[Dataset items]
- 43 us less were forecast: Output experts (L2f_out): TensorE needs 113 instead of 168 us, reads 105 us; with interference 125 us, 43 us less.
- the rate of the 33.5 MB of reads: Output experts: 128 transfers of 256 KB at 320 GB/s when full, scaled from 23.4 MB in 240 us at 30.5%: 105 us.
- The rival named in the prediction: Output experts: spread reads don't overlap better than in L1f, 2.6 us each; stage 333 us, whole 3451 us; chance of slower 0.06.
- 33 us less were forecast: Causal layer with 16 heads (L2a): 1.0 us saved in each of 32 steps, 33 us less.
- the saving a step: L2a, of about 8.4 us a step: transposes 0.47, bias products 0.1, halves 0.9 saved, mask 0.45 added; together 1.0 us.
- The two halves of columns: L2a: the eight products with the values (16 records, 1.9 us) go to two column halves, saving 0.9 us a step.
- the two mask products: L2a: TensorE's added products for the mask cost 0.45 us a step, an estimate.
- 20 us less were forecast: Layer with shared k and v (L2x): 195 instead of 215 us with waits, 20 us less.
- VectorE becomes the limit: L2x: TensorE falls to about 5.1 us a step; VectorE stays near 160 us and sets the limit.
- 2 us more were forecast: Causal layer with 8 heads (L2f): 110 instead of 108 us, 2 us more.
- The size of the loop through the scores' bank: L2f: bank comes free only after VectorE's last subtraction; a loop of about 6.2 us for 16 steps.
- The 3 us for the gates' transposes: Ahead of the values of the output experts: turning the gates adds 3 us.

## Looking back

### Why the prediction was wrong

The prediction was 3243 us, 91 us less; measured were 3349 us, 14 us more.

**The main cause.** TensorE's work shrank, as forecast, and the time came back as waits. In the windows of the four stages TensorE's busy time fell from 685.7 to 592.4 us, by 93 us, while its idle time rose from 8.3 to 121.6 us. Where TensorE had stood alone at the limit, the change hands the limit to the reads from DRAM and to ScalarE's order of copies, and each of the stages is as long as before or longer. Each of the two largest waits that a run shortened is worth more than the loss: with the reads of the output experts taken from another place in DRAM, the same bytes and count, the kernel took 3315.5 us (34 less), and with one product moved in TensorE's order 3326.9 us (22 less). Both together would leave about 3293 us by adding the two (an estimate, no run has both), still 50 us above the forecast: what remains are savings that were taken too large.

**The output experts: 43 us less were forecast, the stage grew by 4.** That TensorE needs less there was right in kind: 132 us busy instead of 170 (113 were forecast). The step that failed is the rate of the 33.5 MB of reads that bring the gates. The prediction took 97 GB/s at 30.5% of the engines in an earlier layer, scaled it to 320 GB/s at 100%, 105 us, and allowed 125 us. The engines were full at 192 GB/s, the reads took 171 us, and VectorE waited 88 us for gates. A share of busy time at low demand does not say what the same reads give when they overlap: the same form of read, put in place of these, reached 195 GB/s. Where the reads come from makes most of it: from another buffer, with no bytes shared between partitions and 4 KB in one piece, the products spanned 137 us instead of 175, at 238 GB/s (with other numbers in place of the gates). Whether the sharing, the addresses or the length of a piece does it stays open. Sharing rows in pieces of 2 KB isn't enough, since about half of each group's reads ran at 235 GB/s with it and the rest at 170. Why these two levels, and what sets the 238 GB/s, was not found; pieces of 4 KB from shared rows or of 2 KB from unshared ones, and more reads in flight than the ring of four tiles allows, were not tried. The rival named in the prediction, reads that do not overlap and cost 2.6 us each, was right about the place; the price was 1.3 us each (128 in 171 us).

* _Problem to work on_
Each entry above is to be copied out exactly.

* _Worked solution_
- 43 us less were forecast: Output experts (L2f_out): TensorE needs 113 instead of 168 us, reads 105 us; with interference 125 us, 43 us less.
- the rate of the 33.5 MB of reads: Output experts: 128 transfers of 256 KB at 320 GB/s when full, scaled from 23.4 MB in 240 us at 30.5%: 105 us.
- The rival named in the prediction: Output experts: spread reads don't overlap better than in L1f, 2.6 us each; stage 333 us, whole 3451 us; chance of slower 0.06.
- 33 us less were forecast: Causal layer with 16 heads (L2a): 1.0 us saved in each of 32 steps, 33 us less.
- the saving a step: L2a, of about 8.4 us a step: transposes 0.47, bias products 0.1, halves 0.9 saved, mask 0.45 added; together 1.0 us.
- The two halves of columns: L2a: the eight products with the values (16 records, 1.9 us) go to two column halves, saving 0.9 us a step.
- the two mask products: L2a: TensorE's added products for the mask cost 0.45 us a step, an estimate.
- 20 us less were forecast: Layer with shared k and v (L2x): 195 instead of 215 us with waits, 20 us less.
- VectorE becomes the limit: L2x: TensorE falls to about 5.1 us a step; VectorE stays near 160 us and sets the limit.
- 2 us more were forecast: Causal layer with 8 heads (L2f): 110 instead of 108 us, 2 us more.
- The size of the loop through the scores' bank: L2f: bank comes free only after VectorE's last subtraction; a loop of about 6.2 us for 16 steps.
- The 3 us for the gates' transposes: Ahead of the values of the output experts: turning the gates adds 3 us.

## Looking back

### Why the prediction was wrong

The prediction was 3243 us, 91 us less; measured were 3349 us, 14 us more.

**The main cause.** TensorE's work shrank, as forecast, and the time came back as waits. In the windows of the four stages TensorE's busy time fell from 685.7 to 592.4 us, by 93 us, while its idle time rose from 8.3 to 121.6 us. Where TensorE had stood alone at the limit, the change hands the limit to the reads from DRAM and to ScalarE's order of copies, and each of the stages is as long as before or longer. Each of the two largest waits that a run shortened is worth more than the loss: with the reads of the output experts taken from another place in DRAM, the same bytes and count, the kernel took 3315.5 us (34 less), and with one product moved in TensorE's order 3326.9 us (22 less). Both together would leave about 3293 us by adding the two (an estimate, no run has both), still 50 us above the forecast: what remains are savings that were taken too large.

**The output experts: 43 us less were forecast, the stage grew by 4.** That TensorE needs less there was right in kind: 132 us busy instead of 170 (113 were forecast). The step that failed is the rate of the 33.5 MB of reads that bring the gates. The prediction took 97 GB/s at 30.5% of the engines in an earlier layer, scaled it to 320 GB/s at 100%, 105 us, and allowed 125 us. The engines were full at 192 GB/s, the reads took 171 us, and VectorE waited 88 us for gates. A share of busy time at low demand does not say what the same reads give when they overlap: the same form of read, put in place of these, reached 195 GB/s. Where the reads come from makes most of it: from another buffer, with no bytes shared between partitions and 4 KB in one piece, the products spanned 137 us instead of 175, at 238 GB/s (with other numbers in place of the gates). Whether the sharing, the addresses or the length of a piece does it stays open. Sharing rows in pieces of 2 KB isn't enough, since about half of each group's reads ran at 235 GB/s with it and the rest at 170. Why these two levels, and what sets the 238 GB/s, was not found; pieces of 4 KB from shared rows or of 2 KB from unshared ones, and more reads in flight than the ring of four tiles allows, were not tried. The rival named in the prediction, reads that do not overlap and cost 2.6 us each, was right about the place; the price was 1.3 us each (128 in 171 us).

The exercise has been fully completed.